Une audience publique a été tenue devant tous les membres du Groupe spécial le 3 octobre 2001 à Ottawa (Ontario), à laquelle les avocats des
parties ont comparu et ont présenté une plaidoirie.
Les questions fondamentales soulevées par les mémoires des plaignantes et les plaidoiries sont les suivantes :
1. Quels sont les critères d’examen appropriés que devrait appliquer le Groupe spécial pour déterminer si le TCCE a commis une erreur susceptible
d’examen sur chacune des questions contestées?

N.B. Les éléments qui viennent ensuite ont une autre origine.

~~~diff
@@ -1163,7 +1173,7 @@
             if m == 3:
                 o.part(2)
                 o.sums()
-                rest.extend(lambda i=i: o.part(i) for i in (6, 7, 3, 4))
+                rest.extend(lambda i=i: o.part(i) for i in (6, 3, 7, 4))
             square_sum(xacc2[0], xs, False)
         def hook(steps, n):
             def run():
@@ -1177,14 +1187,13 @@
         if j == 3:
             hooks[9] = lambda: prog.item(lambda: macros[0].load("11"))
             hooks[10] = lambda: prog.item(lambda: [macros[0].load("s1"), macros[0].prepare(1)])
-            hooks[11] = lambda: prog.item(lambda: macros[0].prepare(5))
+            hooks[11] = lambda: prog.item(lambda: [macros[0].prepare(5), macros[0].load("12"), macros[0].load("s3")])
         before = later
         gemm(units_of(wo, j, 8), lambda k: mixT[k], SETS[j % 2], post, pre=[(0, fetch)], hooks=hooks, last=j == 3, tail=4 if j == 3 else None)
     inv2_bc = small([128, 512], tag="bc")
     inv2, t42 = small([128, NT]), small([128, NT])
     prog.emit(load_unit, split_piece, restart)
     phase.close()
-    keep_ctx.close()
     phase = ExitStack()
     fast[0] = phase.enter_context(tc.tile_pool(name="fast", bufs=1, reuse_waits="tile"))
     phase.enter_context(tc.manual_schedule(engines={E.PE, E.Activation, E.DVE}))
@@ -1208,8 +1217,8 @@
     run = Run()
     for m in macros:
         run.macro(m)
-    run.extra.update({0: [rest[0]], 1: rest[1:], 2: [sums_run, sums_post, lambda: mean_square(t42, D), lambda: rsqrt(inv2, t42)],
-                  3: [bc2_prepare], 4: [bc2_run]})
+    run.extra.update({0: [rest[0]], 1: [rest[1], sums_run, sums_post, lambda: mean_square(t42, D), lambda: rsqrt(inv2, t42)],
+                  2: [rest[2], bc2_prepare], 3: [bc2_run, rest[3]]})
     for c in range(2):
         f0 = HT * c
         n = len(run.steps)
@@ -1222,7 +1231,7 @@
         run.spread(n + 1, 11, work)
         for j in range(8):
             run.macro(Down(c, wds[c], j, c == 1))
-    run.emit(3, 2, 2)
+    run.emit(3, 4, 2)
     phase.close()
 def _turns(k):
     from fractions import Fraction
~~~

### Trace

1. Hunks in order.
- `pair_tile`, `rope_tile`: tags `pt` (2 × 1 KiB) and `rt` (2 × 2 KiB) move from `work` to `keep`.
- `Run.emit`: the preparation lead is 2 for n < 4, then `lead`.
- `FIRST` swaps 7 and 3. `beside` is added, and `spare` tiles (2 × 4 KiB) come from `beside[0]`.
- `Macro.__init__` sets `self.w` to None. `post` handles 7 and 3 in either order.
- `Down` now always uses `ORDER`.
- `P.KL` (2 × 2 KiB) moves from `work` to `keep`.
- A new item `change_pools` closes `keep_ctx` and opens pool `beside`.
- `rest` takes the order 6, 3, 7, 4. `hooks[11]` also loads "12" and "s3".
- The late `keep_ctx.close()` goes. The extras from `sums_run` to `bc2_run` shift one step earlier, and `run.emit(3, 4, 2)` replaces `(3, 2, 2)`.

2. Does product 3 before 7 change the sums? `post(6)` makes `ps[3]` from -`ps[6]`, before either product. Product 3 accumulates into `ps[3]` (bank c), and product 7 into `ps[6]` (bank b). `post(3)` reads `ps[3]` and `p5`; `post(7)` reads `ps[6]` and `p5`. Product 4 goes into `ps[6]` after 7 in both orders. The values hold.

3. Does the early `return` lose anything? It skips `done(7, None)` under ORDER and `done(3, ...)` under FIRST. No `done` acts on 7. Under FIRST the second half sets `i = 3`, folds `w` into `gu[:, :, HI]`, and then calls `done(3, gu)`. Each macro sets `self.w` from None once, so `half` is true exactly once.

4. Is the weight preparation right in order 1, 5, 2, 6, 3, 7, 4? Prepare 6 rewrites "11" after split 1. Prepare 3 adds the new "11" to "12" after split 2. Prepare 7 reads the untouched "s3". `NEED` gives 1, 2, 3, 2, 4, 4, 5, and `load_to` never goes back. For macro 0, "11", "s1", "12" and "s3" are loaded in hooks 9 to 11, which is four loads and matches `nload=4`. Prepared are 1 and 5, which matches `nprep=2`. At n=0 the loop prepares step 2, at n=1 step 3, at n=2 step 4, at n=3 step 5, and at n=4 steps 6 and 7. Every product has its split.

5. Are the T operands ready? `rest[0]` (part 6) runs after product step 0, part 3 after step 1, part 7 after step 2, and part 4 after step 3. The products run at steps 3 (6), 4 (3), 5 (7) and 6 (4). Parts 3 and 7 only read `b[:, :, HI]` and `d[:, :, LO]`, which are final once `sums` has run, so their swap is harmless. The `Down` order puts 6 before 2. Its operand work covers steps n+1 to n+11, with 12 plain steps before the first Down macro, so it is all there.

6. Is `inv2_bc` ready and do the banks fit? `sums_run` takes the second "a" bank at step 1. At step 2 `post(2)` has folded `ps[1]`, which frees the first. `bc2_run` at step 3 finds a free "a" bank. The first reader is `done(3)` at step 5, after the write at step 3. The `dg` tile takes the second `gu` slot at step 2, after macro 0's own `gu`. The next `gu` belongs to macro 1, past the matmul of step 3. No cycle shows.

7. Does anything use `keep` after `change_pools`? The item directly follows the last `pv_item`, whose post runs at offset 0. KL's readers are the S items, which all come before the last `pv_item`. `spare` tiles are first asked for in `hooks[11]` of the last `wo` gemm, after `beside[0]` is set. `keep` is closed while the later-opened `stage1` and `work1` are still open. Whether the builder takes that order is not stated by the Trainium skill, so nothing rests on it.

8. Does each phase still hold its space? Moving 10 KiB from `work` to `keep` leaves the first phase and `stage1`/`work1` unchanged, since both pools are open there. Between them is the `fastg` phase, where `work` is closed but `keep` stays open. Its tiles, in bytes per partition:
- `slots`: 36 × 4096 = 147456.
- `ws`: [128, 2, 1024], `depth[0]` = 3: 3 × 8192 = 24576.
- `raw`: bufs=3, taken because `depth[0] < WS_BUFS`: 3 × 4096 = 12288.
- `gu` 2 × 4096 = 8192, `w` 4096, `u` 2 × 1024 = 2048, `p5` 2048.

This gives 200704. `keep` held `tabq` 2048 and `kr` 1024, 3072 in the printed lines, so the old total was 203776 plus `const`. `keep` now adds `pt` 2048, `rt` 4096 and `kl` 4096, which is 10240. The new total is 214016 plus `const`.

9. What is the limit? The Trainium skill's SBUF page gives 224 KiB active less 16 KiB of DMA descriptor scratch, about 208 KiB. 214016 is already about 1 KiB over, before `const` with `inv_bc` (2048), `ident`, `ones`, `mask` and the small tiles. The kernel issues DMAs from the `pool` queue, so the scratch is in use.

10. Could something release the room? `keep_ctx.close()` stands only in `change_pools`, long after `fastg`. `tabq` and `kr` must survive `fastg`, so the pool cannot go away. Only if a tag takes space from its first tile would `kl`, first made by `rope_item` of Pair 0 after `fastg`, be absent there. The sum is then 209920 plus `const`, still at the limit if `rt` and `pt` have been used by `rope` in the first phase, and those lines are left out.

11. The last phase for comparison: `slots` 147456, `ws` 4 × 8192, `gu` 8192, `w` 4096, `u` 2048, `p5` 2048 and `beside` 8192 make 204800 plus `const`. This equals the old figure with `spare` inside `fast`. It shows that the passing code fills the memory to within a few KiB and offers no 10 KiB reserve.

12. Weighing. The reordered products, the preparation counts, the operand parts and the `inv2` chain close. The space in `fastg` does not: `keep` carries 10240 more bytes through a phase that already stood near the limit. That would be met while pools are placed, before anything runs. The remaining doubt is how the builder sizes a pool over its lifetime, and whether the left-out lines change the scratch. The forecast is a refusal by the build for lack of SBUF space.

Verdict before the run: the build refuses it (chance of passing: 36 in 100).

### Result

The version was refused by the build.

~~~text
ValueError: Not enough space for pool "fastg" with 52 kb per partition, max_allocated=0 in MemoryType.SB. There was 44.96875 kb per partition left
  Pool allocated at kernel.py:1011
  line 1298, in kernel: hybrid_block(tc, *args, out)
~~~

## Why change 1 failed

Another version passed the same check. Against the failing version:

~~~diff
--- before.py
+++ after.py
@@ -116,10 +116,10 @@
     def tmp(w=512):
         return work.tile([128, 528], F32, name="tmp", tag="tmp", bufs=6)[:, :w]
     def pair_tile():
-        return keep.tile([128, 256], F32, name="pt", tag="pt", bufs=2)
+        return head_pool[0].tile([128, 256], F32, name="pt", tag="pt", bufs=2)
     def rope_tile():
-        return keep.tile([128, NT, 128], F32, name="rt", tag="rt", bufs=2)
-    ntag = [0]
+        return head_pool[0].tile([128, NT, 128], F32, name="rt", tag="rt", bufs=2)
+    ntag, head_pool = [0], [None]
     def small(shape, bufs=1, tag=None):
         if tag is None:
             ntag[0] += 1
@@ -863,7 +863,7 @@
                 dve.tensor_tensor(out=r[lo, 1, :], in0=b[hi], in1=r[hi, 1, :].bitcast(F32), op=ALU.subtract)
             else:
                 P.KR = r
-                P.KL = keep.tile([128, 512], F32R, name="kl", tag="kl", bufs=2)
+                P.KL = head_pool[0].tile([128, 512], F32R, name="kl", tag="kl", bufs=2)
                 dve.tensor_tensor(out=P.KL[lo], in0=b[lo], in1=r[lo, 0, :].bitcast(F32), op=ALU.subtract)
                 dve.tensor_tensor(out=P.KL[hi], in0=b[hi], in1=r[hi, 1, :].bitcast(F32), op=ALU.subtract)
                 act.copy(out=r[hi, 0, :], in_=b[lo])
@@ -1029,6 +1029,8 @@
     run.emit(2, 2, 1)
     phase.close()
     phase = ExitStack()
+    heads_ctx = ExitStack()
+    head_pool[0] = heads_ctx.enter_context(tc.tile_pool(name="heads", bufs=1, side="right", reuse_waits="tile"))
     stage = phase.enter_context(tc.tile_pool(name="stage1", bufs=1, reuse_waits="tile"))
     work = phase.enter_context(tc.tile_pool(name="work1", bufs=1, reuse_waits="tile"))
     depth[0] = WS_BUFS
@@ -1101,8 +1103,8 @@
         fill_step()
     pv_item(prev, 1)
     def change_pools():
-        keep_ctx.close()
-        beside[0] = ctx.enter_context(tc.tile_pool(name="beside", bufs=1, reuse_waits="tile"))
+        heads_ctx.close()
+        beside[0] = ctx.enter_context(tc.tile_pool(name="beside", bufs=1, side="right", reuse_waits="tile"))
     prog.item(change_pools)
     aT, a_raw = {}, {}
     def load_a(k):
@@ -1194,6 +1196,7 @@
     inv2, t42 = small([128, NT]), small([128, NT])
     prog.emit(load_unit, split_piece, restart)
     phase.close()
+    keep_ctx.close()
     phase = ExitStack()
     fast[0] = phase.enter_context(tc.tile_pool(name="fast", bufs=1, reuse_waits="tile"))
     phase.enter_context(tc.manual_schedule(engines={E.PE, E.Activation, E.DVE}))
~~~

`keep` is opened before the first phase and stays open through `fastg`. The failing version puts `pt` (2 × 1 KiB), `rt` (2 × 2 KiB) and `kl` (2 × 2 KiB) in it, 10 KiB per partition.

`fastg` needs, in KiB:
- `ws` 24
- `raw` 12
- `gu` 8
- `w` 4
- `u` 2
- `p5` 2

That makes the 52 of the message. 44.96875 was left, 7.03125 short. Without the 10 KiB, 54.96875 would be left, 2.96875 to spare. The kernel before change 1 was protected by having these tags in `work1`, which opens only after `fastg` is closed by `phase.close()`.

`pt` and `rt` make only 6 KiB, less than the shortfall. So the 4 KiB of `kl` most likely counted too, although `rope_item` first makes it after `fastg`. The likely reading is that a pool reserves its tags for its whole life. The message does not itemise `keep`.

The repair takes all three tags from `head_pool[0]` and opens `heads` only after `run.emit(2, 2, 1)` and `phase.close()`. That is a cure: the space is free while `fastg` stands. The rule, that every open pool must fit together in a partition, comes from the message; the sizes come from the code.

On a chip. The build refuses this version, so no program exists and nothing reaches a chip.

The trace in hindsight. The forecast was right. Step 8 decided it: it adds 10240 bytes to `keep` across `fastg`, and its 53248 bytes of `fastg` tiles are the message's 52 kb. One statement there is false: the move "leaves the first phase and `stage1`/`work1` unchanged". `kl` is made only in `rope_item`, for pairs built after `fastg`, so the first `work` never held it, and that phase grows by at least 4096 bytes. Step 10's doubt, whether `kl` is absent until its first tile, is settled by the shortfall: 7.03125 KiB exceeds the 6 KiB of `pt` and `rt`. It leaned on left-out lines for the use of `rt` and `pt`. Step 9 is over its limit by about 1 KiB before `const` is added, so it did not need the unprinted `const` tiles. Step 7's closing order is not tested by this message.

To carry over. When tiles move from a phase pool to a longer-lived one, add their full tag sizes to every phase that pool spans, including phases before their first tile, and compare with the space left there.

2. Le TCCE a-t-il commis une erreur susceptible d’examen en concluant qu’un dommage avait été causé à la branche de production nationale par le
dumping? Les analyses de données effectuées par le TCCE sur la preuve financière après les audiences, sans donner d’indications claires aux
parties sur ce que cette transformation de données impliquait et/ou sans donner aux parties l’occasion de présenter des observations au sujet de
cette transformation, constituaient-elles une erreur susceptible d’examen?
3. Le TCCE a-t-il commis une erreur susceptible d’examen en ne considérant pas le rendement à l’exportation de Camco pour évaluer le dommage
allégué par Camco?
4. Le TCCE a-t-il commis une erreur susceptible d’examen en concluant que le paragraphe 42(3) de la LMSI permet de cumuler le dommage à l’égard
de producteurs spécifiques?
5. Le TCCE a-t-il commis une erreur susceptible d’examen en accordant des exclusions à certains des réfrigérateurs, sécheuses et lave-vaisselle
visés, mais non à d’autres? Le TCCE a-t-il indiqué de façon adéquate les raisons pour lesquelles il a accordé ou n’a pas accordé les diverses
exclusions demandées par les parties?
6. Le TCCE a-t-il commis une erreur susceptible d’examen en n’avisant pas le Commissaire de l’ADRC d’examiner l’opportunité d’ouvrir une enquête de
dumping en vertu de l’article 46 de la LMSI à l’égard des marchandises de certains importateurs américains non ciblés des marchandises en question?
Pour les motifs indiqués ci-dessous, qui sont fondés sur le dossier administratif, le droit applicable, les observations écrites des participants
et l’audience publique tenue à Ottawa le 3 octobre 2001, le Groupe spécial décide à l’unanimité de ne pas renvoyer l’affaire au TCCE.
OPINION
1) LES NORMES DE CONTRÔLE
Le fondement législatif de l’examen par le Groupe spécial se trouve dans les dispositions pertinentes de l’ALÉNA et de la Loi sur la Cour fédérale
6. Selon l’article 1904(3), les groupes spéciaux binationaux doivent appliquer :
… les critères d’examen établis à l'annexe 1911, ainsi que les principes juridiques généraux qu’un tribunal de la Partie importatrice appliquerait
à l’examen d’une détermination de l’organisme d’enquête compétent.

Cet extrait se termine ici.